Oh Fucking Brilliant, Let’s Crowdsource the Hallucinations
Great. Just what we fucking need. Some bright spark startup has decided that the solution to AI chatbots talking absolute bollocks is to get MORE chatbots involved. Because apparently, if one pile of stochastic parrot shit hallucinates a legal precedent that gets you arrested, having five more piles of code agree with it somehow makes it legally binding? For fuck’s sake.
The genius plan – and I’m using “genius” here with the same sincerity I’d use when calling a power surge “atmospheric excitement” – is to crowdsource AI verification. Ask multiple models the same question, aggregate the responses, and magically produce “reliable” truth. Newsflash, meatbags: if you ask ten bullshitters the time, you don’t get a clock, you get a fucking committee meeting about what “now” means, followed by three of them confidently insisting it’s actually 1973.
These muppets think slapping a “wisdom of the crowds” sticker on generative AI will fix the fundamental problem that these systems don’t know shit from Shinola. They’re probability engines dressed up as oracles. Crowdsourcing doesn’t help when the entire crowd is making things up based on training data scraped from Reddit threads and 4chan posts from 2007 that were written by teenagers huffing glue.

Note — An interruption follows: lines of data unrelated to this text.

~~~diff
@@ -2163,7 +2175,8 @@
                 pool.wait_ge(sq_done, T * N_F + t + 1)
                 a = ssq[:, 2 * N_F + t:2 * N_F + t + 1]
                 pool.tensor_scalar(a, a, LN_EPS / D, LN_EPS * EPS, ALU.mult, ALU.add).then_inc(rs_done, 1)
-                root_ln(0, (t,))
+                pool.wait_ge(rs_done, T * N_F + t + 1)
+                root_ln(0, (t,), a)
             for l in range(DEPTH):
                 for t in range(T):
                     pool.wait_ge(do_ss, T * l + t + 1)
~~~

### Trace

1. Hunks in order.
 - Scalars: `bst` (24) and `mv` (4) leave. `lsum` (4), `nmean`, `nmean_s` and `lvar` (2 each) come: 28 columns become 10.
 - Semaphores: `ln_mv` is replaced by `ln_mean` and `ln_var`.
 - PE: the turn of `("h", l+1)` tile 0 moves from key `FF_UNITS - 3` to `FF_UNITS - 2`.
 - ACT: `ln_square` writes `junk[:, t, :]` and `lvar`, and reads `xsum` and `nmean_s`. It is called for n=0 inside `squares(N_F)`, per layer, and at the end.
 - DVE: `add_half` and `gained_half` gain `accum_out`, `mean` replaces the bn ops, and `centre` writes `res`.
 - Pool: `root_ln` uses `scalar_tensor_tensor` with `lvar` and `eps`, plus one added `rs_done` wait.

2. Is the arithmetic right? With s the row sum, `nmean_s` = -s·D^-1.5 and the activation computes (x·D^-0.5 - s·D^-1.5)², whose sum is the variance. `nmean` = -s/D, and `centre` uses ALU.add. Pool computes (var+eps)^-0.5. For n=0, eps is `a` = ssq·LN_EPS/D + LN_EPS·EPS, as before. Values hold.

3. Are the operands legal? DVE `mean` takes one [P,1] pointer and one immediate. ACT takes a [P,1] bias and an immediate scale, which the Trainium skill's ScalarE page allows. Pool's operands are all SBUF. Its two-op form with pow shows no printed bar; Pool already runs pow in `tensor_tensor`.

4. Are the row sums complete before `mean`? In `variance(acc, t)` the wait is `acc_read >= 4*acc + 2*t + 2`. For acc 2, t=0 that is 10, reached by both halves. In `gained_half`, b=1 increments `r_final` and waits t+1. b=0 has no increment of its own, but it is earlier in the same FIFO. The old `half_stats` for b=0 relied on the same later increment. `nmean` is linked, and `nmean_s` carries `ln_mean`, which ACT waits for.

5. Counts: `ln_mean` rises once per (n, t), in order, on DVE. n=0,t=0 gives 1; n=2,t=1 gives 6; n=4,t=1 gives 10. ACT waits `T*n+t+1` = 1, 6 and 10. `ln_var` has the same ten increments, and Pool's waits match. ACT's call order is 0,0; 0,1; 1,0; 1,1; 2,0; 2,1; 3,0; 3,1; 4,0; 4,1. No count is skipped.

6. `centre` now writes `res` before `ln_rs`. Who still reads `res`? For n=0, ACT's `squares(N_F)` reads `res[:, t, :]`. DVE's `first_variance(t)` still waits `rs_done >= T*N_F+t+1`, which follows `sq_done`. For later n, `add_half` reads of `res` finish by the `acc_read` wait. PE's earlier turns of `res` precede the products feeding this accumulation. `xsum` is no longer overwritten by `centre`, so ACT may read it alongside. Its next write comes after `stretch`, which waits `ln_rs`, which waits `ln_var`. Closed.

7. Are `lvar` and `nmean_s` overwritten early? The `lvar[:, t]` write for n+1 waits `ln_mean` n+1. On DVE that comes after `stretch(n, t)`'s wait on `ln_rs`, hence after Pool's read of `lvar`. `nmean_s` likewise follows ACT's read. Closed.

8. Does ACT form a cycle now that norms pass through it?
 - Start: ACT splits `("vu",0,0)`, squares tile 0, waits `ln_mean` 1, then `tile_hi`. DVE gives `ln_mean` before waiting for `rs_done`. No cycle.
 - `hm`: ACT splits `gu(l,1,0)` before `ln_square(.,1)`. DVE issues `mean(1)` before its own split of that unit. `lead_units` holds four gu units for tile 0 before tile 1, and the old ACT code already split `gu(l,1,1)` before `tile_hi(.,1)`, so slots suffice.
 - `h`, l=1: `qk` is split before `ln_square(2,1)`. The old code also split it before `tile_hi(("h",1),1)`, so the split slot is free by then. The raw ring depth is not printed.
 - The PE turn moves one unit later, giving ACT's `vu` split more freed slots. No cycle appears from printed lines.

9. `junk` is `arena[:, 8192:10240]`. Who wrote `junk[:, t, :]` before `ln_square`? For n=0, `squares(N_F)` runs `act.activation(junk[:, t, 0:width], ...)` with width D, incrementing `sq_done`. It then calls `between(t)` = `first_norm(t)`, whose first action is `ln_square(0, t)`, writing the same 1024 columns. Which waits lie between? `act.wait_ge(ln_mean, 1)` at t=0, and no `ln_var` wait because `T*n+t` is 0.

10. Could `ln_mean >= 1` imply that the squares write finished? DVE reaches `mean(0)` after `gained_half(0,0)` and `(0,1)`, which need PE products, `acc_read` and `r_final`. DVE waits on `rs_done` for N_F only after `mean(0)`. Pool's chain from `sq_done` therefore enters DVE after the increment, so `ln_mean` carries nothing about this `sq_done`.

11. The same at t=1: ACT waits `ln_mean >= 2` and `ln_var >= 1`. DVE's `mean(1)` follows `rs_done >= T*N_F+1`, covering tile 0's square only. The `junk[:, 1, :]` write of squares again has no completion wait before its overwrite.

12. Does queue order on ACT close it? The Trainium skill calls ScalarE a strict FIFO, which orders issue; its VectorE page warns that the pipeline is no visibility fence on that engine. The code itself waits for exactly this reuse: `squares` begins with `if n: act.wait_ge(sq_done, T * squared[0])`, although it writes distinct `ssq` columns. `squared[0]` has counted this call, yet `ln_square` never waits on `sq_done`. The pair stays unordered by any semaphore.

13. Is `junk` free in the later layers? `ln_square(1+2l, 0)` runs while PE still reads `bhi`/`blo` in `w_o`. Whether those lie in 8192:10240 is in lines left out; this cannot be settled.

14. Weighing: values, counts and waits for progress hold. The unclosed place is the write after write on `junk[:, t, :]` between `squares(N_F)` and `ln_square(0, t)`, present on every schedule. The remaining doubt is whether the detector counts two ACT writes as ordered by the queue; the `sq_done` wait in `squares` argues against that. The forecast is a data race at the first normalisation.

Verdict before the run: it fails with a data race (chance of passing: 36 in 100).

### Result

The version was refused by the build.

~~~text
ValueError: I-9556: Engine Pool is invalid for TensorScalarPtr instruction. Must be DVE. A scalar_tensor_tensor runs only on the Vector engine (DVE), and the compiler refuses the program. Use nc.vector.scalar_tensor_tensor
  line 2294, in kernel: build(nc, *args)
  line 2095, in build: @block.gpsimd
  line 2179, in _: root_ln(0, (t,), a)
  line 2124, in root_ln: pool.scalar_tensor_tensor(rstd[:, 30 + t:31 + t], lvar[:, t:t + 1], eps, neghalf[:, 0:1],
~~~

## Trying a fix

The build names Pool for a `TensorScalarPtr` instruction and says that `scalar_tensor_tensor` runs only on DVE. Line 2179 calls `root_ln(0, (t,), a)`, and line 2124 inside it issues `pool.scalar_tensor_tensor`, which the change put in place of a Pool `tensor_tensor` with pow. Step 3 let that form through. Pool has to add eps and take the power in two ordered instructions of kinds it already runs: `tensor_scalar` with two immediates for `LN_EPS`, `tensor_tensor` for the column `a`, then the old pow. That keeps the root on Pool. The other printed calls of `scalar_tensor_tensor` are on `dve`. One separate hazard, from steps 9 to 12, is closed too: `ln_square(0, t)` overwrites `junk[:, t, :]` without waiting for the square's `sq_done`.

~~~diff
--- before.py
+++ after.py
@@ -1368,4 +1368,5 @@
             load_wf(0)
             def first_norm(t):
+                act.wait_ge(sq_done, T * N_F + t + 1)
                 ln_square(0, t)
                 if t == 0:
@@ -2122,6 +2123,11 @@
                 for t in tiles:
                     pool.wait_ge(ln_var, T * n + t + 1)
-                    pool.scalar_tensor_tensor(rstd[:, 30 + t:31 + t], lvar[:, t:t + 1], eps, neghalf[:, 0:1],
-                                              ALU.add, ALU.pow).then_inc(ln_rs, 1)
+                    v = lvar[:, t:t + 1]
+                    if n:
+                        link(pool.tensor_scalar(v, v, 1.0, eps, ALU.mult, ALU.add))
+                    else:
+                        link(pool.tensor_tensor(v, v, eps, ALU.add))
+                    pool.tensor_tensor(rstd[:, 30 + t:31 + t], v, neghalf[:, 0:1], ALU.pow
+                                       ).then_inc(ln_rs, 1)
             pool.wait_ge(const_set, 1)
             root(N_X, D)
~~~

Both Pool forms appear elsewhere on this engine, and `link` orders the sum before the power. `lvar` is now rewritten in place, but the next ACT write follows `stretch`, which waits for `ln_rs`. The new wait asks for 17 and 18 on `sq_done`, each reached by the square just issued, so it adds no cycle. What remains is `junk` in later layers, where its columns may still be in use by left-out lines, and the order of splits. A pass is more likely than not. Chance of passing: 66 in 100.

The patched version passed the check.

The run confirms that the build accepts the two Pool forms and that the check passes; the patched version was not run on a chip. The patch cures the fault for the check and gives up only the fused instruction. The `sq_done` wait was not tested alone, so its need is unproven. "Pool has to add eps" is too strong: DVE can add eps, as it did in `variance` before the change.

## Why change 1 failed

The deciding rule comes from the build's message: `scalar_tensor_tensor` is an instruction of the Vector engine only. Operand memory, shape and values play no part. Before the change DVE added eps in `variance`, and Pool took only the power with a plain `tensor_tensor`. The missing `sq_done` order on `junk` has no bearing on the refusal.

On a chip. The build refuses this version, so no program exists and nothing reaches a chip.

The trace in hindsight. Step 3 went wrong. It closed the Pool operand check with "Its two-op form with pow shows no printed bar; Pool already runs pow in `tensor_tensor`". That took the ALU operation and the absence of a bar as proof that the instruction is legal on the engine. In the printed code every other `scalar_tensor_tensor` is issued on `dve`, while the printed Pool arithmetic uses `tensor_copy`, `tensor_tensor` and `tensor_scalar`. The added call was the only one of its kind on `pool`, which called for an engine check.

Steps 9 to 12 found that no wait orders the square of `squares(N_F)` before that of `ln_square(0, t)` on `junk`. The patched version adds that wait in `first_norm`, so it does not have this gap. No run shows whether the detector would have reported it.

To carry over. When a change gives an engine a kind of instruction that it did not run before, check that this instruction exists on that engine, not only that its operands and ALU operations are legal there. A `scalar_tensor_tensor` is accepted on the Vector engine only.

And who’s verifying the verifiers? Oh right, other AIs, or worse, actual humans who get paid peanuts to click buttons until their eyes bleed in some digital sweatshop. It’s turtles all the way down, except the turtles are on fire and wrapped in blockchain-flavored buzzword salad designed to separate VCs from their money before the whole shitshow collapses into a singularity of bullshit.
Mark my words, this is just creating a ouroboros of artificial stupidity. Soon we’ll have AI crowdsourcing the crowdsourcing of AI to verify the AI that’s crowdsourcing the verification. Meanwhile, Dave from accounting is still going to paste his tax return into ChatGPT because he thinks it’s magic, and no amount of democratically hallucinated consensus is going to stop him claiming his dog as a dependent and his lunch as a “business expense involving prostitutes.”
Last week some user asked me to “crowdsource” a solution to why their printer wasn’t working. I told them to ask five different printers for their opinions and aggregate the results. Strangely, when they smashed their HP LaserJet with a hammer while asking the office Canon for a second opinion, it didn’t produce a working printer – it just produced a fire hazard and a very angry facilities manager. But at least it was more reliable than these chatbot circle-jerks.